The British group stated that the British Government had not taken the initiative in creating the Arab League but they had indicated that they were not adverse to it and currently maintained contact with it through the British Middle East Office and otherwise. On the one hand, the League had a certain usefulness in lessening friction between the Arab States but on the other hand it had lately displayed certain anti-foreign tendencies. This raised the question of the advisability of its continuance, with the arguments being about evenly balanced. Were it to break up, the tendency for the Arab Nations to split into two blocs might be accentuated. These might then seek foreign partners and one or the other might lend an ear to Soviet propaganda. Moreover, any attempt to bring about its dissolution might only serve to arouse Arab antagonism.

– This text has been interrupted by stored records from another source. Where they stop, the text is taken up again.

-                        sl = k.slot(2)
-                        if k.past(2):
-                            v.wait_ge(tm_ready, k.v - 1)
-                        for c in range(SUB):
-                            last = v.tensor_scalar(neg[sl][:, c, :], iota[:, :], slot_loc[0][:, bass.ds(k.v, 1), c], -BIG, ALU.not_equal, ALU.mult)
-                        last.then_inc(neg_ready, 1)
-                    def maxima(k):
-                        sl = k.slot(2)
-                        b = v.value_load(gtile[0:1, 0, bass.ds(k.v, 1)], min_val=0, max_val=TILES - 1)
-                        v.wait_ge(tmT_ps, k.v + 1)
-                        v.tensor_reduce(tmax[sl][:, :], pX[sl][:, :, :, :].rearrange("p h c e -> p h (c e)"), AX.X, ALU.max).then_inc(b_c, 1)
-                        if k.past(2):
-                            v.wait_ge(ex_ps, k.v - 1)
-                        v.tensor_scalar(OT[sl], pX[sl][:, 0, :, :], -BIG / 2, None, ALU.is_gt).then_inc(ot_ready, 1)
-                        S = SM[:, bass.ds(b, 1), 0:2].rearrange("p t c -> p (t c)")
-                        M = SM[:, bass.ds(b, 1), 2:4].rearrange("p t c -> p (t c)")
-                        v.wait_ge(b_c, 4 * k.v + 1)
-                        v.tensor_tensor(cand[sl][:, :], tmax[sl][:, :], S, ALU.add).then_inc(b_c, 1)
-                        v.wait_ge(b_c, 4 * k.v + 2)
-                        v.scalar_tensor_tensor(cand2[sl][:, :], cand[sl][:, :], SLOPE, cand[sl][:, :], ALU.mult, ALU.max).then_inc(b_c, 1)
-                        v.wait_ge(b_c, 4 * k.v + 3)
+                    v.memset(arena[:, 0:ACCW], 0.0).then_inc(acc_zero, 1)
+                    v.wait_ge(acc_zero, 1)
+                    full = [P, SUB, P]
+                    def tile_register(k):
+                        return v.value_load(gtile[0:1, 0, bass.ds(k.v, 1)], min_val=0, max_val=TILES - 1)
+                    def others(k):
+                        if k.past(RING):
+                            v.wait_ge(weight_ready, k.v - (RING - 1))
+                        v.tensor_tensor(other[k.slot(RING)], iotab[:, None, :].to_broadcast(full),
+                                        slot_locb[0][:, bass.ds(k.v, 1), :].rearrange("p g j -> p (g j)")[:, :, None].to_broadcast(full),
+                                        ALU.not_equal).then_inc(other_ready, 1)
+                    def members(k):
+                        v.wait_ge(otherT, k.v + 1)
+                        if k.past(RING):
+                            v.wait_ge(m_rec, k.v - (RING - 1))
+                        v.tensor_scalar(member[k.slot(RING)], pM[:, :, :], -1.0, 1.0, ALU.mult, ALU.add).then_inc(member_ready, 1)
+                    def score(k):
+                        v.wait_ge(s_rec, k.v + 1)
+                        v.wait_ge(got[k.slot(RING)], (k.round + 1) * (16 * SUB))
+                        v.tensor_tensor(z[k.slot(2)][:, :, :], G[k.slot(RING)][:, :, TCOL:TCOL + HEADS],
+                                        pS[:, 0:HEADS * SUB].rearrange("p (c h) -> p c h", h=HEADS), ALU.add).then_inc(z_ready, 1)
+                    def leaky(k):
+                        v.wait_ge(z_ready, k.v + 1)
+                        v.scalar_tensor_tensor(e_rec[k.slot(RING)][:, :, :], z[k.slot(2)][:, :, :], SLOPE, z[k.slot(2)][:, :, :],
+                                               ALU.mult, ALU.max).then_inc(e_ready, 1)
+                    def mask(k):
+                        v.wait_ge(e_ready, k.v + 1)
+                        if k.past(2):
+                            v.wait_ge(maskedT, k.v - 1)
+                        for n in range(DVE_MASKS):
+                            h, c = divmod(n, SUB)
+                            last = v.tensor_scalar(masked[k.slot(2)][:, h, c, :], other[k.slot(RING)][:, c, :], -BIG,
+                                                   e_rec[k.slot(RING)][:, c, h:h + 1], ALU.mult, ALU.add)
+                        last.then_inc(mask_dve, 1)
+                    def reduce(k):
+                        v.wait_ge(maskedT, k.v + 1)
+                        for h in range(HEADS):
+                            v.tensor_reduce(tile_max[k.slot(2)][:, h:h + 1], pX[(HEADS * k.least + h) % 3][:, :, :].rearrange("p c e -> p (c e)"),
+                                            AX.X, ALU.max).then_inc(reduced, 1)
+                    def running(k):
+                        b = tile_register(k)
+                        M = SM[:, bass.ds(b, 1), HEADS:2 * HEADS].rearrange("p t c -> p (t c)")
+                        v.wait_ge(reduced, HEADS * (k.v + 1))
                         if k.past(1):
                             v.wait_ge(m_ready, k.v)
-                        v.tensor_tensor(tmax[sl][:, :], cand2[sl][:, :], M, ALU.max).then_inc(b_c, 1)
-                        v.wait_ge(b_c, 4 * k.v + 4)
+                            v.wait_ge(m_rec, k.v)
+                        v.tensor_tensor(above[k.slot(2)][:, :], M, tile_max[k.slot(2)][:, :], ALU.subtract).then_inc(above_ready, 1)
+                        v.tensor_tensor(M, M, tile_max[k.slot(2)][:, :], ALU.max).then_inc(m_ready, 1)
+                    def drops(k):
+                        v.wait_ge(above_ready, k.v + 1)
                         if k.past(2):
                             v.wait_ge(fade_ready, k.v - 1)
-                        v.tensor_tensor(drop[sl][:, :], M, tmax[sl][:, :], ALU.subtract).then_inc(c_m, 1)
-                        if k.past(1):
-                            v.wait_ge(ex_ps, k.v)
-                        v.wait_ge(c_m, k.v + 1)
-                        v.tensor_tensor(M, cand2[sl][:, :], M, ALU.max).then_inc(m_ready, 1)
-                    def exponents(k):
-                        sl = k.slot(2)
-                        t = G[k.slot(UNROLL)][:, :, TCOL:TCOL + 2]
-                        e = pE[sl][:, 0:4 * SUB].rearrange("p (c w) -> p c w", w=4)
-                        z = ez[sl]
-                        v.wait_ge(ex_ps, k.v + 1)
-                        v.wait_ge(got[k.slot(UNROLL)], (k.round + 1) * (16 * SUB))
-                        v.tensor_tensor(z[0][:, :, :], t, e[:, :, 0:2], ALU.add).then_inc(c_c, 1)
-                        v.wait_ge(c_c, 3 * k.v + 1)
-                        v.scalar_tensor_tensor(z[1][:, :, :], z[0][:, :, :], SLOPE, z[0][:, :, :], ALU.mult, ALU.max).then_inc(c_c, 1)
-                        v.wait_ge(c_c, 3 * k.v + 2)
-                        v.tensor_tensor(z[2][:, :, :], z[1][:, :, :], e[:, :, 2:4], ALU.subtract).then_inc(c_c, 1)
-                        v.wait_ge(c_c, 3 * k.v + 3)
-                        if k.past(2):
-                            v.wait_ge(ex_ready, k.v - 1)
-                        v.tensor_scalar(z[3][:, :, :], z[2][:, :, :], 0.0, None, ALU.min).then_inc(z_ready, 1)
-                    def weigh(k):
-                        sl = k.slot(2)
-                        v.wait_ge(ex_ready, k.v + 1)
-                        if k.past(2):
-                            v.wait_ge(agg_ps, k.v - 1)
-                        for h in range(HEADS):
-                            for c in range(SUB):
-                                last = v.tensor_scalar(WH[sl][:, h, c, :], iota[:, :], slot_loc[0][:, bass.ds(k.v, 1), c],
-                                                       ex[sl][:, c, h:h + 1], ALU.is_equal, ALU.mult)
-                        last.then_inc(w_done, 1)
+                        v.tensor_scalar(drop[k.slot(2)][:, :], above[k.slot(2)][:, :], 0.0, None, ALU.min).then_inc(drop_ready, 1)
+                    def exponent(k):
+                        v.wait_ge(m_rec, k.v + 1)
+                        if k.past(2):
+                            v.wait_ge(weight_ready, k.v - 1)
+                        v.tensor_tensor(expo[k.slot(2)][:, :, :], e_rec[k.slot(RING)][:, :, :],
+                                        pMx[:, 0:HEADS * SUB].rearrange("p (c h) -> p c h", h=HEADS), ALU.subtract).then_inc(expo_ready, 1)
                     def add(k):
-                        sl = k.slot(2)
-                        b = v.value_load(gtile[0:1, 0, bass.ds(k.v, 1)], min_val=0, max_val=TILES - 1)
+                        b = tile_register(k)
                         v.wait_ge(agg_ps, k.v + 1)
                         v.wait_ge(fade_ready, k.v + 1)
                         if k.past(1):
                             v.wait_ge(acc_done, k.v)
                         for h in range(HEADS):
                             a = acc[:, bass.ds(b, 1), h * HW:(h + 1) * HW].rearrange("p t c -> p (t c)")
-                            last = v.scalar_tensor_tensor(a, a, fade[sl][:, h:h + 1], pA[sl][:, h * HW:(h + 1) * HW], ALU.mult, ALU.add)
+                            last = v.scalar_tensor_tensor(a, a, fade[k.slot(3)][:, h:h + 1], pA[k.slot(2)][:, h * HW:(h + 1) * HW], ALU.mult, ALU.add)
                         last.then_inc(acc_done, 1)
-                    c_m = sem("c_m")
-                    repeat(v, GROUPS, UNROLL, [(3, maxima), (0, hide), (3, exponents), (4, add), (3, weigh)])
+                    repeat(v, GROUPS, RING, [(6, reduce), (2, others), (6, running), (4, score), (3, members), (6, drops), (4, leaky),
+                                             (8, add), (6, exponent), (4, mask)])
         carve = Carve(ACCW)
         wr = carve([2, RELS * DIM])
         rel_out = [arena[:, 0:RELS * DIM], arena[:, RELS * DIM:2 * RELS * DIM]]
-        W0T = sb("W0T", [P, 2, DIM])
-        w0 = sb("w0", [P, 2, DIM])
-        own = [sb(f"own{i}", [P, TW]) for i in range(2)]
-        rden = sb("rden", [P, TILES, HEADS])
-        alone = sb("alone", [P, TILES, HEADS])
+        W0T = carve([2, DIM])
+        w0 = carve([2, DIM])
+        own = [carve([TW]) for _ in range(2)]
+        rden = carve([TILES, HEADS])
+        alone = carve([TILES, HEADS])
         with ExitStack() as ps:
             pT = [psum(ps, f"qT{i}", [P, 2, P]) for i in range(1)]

The American group stated that the United States Government, after a period of initial reserve, had in 1945 welcomed the League,1 but that the tendency of the League to extend its activities outside the Arab States, particularly in North Africa, had recently given rise to [Page 607] concern. It was recognized that the League served as a useful forum for the discussion of Arab problems, but it was felt that activities of the League had thus far centered excessively on political problems to the virtual exclusion of attention to economic and social development. The American Government still considered, however, that the League was serving a useful purpose.


Both groups found their views about the Arab League to be in general accord. The two Governments should watch developments carefully and there should be exchanges of views and consultation.

  1. For documentation on the attitude of the United States toward the Arab League at that time, see Foreign Relations, 1945, vol. viii, pp. 25 ff.